His biggest disappointment, Harris said, was the failure of a workers’ compensation overhaul to pass in the regular session. “We have missed out on a tremendous opportunity to assist employers,” Harris said. “The bill received strong bipartisan support in the Senate, the governor was on board and we had the votes in the House. I want to know where the legislators from across the aisle who serve Clark County have been in this debate.”

A former Evergreen school board member, Harris also paid close attention to how education fared in the House budget process.

“I am pleased we didn’t have to get into the levy equalization debate, and I would hope that isn’t on the table for the special session either,” he said. “However, the House Democrat budget makes about $1.3 billion in cuts or reductions to K-12 schools. The House Republican budget was the kindest to education of those proposals we have seen and I would like to see more of those reforms implemented in the final budget during the special session. No more retroactive cuts or pushing K-4 apportionment payments into the next biennium.”

Ann Rivers, R-La Center, a former political consultant and lobbyist, prime-sponsored three bills in her first session, two of which have been signed by the governor.
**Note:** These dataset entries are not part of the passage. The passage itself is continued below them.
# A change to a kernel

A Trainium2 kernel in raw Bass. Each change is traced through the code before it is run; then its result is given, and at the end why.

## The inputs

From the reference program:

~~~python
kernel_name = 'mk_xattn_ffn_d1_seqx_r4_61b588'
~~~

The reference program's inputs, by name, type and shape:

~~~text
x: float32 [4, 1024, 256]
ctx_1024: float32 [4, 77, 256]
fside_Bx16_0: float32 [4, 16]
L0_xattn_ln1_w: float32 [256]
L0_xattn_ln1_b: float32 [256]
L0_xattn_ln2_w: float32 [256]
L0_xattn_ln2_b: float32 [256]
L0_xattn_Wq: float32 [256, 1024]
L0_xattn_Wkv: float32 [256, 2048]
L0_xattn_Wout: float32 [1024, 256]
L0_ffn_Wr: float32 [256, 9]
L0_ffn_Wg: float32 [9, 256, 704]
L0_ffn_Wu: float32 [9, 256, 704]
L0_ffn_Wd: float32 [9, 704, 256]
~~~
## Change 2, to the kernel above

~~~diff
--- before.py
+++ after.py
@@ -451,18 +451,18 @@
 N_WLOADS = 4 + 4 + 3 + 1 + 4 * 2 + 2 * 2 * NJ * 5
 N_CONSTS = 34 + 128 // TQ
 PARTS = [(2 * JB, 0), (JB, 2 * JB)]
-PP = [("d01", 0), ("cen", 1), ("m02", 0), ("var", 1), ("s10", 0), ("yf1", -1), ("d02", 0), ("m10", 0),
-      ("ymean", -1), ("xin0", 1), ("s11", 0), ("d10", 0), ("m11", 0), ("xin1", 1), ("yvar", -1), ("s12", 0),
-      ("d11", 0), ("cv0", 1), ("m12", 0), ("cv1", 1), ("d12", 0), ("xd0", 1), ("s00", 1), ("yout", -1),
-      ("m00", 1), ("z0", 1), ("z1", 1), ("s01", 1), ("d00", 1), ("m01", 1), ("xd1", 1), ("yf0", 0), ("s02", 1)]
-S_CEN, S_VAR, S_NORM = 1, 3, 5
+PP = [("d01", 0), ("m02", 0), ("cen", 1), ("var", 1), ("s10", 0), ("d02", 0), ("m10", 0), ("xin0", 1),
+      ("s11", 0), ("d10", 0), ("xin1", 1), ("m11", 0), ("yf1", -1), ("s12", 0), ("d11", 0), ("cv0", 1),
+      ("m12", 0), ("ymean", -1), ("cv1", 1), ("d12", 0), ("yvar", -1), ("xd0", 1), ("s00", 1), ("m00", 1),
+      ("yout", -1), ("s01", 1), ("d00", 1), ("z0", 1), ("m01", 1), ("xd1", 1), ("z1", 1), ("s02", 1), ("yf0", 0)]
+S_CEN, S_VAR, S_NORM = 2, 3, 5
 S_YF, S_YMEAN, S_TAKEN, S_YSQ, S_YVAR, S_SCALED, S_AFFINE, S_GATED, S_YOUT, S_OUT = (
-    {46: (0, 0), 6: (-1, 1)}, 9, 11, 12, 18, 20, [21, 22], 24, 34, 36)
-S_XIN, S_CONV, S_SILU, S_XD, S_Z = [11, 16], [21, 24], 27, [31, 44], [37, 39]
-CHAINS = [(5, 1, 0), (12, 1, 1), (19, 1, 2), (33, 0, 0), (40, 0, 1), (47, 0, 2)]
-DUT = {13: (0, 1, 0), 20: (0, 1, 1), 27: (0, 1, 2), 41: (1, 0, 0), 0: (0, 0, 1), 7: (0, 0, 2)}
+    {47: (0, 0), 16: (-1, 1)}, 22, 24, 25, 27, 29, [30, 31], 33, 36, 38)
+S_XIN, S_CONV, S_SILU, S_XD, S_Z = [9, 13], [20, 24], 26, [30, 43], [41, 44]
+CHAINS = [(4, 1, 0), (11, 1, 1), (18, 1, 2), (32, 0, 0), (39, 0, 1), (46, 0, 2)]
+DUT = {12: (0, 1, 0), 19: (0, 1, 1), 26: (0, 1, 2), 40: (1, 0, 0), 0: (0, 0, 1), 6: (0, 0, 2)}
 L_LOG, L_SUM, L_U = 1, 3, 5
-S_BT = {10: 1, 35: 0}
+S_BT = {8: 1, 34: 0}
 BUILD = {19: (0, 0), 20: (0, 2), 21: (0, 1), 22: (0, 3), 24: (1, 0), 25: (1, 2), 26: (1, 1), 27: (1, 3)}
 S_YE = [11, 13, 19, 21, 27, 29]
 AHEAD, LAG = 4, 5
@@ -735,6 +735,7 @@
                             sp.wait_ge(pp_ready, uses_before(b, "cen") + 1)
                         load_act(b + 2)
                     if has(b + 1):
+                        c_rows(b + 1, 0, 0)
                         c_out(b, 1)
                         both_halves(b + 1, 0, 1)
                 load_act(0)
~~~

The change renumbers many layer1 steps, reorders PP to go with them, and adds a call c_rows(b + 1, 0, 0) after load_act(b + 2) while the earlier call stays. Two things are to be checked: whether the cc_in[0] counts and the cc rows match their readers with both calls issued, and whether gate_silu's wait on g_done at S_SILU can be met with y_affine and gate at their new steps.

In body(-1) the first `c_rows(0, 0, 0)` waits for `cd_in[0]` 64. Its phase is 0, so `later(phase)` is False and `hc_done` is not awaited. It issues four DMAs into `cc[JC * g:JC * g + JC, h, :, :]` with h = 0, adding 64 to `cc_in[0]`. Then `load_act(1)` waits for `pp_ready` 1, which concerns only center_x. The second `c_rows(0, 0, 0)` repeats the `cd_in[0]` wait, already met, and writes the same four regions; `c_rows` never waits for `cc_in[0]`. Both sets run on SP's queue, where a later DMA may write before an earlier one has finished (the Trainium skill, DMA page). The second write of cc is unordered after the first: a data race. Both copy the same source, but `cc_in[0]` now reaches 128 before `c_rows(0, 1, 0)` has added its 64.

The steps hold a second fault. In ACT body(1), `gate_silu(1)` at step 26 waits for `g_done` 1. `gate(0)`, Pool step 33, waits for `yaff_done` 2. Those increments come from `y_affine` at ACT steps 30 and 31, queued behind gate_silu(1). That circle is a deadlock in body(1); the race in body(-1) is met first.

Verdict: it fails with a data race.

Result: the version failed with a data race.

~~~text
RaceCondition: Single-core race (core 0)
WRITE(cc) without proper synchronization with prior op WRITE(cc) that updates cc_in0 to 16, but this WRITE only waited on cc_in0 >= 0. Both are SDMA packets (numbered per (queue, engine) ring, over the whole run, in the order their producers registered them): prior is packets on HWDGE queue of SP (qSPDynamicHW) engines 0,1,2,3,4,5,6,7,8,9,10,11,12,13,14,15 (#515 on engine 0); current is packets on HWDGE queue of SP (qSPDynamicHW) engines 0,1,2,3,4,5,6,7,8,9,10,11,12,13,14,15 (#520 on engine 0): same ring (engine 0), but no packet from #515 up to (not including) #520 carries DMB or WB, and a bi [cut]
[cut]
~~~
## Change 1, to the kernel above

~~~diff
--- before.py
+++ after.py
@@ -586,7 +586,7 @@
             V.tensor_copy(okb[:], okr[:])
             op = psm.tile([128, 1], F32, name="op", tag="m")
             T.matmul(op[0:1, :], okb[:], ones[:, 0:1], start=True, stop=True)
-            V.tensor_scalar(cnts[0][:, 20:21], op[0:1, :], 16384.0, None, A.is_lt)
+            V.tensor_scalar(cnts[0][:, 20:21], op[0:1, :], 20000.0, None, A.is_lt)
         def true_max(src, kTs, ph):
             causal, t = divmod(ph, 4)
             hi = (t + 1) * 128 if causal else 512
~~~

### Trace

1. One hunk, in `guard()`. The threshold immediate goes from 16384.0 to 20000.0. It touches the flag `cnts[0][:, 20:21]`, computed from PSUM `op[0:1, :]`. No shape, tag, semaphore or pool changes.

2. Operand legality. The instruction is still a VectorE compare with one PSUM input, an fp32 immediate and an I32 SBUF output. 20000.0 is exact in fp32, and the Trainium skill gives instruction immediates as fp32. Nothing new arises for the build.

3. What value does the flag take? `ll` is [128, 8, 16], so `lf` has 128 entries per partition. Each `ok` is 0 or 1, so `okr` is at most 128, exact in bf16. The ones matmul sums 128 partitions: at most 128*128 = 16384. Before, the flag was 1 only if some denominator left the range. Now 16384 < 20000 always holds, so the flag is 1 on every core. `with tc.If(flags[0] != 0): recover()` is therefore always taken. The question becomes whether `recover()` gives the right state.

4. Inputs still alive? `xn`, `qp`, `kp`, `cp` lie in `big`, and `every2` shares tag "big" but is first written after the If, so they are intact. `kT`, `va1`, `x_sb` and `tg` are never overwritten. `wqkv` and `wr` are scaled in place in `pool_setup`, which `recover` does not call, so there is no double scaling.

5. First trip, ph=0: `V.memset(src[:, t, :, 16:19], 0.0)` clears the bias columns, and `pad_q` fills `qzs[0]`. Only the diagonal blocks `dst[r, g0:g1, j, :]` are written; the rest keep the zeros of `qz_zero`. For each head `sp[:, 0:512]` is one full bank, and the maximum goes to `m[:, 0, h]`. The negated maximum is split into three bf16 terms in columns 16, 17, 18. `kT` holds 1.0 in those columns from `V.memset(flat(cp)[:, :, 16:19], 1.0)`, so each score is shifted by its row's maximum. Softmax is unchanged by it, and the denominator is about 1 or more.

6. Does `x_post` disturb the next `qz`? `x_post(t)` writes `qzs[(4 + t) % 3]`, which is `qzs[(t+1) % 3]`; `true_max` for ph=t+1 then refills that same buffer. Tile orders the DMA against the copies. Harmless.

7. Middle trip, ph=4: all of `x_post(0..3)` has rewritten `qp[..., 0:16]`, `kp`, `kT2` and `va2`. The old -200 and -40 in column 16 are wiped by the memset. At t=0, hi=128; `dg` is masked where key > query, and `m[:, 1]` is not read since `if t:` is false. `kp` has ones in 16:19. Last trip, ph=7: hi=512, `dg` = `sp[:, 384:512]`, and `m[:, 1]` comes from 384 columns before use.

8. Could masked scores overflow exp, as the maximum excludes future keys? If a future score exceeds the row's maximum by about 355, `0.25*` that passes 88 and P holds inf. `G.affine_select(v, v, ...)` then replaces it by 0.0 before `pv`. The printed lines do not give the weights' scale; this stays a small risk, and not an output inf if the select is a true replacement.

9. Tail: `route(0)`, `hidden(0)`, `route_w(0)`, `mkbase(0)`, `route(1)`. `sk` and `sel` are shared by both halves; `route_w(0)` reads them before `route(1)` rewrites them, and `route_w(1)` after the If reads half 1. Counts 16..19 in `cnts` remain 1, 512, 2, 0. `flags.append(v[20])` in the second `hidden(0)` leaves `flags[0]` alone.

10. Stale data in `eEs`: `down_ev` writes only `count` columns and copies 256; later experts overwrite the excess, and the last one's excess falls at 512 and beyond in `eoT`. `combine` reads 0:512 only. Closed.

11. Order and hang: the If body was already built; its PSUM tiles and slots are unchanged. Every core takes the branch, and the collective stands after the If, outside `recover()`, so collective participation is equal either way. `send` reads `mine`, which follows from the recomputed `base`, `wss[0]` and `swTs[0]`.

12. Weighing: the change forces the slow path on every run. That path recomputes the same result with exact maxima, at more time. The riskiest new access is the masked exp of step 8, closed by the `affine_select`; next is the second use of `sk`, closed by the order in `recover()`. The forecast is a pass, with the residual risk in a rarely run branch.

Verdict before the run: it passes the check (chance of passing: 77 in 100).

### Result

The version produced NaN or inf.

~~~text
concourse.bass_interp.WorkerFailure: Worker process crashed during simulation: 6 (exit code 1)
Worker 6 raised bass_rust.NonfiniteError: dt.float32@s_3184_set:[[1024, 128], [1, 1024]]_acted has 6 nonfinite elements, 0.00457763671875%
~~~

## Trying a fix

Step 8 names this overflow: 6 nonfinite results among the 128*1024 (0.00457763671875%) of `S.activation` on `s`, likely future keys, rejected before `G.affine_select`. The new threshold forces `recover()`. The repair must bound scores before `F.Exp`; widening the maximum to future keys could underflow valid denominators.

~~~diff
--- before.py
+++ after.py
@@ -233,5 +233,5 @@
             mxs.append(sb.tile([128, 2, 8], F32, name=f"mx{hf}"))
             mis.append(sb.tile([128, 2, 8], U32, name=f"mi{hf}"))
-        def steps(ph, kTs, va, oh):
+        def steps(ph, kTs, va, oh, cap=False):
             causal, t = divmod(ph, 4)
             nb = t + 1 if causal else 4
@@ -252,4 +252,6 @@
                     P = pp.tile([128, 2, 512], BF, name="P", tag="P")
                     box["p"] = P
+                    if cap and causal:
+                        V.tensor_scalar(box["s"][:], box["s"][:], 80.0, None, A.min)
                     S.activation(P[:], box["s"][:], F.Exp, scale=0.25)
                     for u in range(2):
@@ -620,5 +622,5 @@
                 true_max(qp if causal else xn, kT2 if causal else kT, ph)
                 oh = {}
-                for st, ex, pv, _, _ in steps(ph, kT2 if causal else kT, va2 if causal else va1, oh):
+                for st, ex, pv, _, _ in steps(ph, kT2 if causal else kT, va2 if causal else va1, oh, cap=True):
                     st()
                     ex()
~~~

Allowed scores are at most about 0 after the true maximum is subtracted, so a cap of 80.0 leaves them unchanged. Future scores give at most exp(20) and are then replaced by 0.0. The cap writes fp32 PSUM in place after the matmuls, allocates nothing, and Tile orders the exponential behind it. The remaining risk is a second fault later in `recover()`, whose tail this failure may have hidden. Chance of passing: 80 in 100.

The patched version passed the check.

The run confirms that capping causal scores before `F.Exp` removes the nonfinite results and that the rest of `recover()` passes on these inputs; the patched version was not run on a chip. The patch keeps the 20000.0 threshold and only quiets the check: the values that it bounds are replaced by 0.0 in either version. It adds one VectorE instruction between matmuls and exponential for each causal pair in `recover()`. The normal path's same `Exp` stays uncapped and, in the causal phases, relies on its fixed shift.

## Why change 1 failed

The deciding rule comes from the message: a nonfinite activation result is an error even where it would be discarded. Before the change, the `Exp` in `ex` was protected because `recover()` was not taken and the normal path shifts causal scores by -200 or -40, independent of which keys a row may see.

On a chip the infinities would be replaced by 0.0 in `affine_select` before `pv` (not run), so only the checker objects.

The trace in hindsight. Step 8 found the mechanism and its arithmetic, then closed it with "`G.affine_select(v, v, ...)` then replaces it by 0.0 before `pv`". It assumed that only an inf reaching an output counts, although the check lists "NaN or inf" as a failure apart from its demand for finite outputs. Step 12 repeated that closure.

She attributed her success to knowing “the value of relationships” and her willingness to work across party lines.

She’s proudest of a bill that will provide continuing education for pharmacy assistants and let them take over some of the duties of licensed pharmacists. That will help alleviate future shortages of pharmacists and other medical professionals when national health reform takes effect, she said.
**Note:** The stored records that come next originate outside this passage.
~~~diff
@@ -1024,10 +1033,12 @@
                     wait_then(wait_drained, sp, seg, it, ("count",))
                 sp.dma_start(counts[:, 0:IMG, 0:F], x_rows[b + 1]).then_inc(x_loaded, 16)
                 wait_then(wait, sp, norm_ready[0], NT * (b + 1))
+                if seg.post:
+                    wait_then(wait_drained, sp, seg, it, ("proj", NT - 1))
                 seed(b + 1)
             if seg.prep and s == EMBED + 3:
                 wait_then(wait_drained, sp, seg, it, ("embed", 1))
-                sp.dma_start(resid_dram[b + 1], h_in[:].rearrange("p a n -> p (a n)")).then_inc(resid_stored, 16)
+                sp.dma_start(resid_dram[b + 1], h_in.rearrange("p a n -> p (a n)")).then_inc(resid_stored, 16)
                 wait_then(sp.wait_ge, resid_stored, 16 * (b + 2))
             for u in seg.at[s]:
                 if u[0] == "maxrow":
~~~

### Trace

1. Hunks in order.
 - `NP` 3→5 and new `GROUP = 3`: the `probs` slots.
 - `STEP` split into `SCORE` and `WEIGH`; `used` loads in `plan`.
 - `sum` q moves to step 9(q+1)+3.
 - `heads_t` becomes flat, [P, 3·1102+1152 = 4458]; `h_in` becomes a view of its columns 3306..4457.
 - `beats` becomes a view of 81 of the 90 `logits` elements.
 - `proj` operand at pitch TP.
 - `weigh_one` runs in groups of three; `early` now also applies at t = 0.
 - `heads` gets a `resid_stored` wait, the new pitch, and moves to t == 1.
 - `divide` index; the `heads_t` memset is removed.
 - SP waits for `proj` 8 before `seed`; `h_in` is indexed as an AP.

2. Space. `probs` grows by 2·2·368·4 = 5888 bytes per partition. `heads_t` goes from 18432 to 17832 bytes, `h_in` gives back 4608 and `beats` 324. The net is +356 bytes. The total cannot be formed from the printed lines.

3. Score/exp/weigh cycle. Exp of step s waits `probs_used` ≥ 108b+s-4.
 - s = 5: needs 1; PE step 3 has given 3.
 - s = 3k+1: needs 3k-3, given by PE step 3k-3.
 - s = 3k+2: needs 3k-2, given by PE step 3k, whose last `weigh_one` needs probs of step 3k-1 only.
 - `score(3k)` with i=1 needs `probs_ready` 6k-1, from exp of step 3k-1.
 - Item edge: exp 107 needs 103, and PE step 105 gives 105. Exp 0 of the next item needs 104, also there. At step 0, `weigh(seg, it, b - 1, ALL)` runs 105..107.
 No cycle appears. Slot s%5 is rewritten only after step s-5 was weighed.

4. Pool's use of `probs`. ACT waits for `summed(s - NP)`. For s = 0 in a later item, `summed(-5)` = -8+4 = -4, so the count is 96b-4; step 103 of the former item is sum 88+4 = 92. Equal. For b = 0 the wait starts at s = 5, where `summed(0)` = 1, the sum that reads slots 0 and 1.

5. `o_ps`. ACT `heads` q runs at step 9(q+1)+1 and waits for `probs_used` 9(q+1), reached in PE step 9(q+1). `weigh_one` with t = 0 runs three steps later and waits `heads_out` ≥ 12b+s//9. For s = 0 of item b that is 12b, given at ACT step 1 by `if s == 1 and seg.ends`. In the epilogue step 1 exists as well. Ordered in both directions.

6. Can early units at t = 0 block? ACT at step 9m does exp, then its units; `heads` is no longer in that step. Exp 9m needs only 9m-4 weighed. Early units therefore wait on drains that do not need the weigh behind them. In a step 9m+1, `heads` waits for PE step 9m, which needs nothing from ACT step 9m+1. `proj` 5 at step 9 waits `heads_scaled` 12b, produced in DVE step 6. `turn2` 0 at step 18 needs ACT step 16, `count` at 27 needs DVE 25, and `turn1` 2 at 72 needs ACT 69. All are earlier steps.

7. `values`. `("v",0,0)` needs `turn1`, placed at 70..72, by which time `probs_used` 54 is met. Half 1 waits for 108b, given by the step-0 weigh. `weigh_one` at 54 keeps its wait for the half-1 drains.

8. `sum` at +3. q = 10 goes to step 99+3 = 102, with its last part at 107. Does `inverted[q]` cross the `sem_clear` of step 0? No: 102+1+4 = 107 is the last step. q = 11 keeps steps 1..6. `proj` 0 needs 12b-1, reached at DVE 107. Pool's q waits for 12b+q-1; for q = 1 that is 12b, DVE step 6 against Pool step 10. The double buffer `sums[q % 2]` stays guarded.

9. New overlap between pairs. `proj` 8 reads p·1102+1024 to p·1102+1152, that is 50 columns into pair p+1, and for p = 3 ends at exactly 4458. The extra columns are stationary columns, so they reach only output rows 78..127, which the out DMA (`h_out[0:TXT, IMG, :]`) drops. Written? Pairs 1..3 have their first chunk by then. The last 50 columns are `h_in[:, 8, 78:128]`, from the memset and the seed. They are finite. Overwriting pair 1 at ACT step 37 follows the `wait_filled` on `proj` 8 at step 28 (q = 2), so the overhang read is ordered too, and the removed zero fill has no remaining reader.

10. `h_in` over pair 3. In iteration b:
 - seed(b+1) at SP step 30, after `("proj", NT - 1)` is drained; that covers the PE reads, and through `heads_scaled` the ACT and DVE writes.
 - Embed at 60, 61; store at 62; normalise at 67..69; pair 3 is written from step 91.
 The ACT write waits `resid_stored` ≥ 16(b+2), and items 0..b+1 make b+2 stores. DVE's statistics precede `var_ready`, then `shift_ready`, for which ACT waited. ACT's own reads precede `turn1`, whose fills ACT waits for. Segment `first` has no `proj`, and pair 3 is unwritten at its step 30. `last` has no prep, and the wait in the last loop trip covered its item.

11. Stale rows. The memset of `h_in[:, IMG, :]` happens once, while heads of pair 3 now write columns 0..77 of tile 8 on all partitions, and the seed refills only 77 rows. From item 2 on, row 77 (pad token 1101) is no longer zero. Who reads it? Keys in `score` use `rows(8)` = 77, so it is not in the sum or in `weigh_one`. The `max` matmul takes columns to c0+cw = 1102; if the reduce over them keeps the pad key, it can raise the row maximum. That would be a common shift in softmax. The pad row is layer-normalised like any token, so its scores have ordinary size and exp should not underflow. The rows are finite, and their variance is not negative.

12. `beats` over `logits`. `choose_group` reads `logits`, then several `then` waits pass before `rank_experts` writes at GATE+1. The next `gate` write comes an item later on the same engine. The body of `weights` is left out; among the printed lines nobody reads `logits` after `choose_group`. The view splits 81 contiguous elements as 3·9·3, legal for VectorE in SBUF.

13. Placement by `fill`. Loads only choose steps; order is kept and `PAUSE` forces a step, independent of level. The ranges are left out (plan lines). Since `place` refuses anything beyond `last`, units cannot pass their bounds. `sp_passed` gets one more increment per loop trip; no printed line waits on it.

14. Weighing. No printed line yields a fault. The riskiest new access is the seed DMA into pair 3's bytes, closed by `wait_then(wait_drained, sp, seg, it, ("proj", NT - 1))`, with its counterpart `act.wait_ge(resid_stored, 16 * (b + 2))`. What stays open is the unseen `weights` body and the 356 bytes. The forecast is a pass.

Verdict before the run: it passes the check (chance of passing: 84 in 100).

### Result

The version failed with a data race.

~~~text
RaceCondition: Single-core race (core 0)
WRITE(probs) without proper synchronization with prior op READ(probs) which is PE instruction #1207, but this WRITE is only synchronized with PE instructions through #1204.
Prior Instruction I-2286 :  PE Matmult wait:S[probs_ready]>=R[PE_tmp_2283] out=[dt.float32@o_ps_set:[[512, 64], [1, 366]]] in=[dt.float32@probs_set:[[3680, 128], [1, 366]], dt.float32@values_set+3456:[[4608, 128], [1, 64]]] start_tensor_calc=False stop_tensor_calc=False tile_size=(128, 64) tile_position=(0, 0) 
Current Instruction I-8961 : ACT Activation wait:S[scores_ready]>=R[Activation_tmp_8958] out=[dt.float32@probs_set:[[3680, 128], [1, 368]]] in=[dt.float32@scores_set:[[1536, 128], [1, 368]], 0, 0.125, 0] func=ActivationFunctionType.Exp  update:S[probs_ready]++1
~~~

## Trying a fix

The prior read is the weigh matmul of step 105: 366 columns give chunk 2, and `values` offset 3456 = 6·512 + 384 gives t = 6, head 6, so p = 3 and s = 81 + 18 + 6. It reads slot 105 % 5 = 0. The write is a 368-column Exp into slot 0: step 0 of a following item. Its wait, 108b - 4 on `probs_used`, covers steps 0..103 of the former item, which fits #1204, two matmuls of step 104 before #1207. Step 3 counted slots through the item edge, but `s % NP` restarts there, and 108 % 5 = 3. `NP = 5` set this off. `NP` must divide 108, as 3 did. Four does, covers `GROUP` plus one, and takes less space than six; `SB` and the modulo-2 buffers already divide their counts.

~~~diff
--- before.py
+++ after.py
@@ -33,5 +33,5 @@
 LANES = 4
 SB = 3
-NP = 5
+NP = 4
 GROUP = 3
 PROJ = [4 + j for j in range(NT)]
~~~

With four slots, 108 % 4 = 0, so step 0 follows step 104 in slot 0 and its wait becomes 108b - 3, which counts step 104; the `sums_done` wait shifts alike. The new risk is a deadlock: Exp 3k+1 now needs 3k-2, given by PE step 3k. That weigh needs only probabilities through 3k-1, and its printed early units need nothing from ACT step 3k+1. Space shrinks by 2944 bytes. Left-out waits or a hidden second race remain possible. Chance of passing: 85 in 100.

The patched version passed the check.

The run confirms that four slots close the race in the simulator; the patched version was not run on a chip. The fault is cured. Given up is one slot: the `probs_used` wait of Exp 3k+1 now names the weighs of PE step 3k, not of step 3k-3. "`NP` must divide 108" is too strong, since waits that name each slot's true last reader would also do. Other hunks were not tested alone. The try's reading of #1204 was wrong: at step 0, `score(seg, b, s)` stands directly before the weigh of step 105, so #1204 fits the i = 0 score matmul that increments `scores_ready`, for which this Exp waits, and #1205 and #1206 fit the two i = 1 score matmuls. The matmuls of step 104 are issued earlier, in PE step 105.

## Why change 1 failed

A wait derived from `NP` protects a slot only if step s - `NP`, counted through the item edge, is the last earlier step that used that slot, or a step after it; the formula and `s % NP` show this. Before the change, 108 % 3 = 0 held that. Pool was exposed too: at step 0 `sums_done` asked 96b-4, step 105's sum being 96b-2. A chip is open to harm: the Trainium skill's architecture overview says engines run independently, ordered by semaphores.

“Health care is not one of my committees, but it is something I’m really interested in,” Rivers said. “Everybody in the state is going to be impacted.”

Rivers’ greatest disappointment is that the House Democratic majority didn’t consider a Republican budget introduced on the House floor before passing its own.

“We had a set of principles we worked on when we were defining our budget: It should be sustainable, no use of one-time money for ongoing programs, transparency,” she said. “When Rep. (Gary) Alexander came out with his budget, my single largest disappointment is that I don’t feel like they even read his document. He did a lot of hard work, he had buy-in from all of us, and they just sort of put it in a corner where it collected dust.”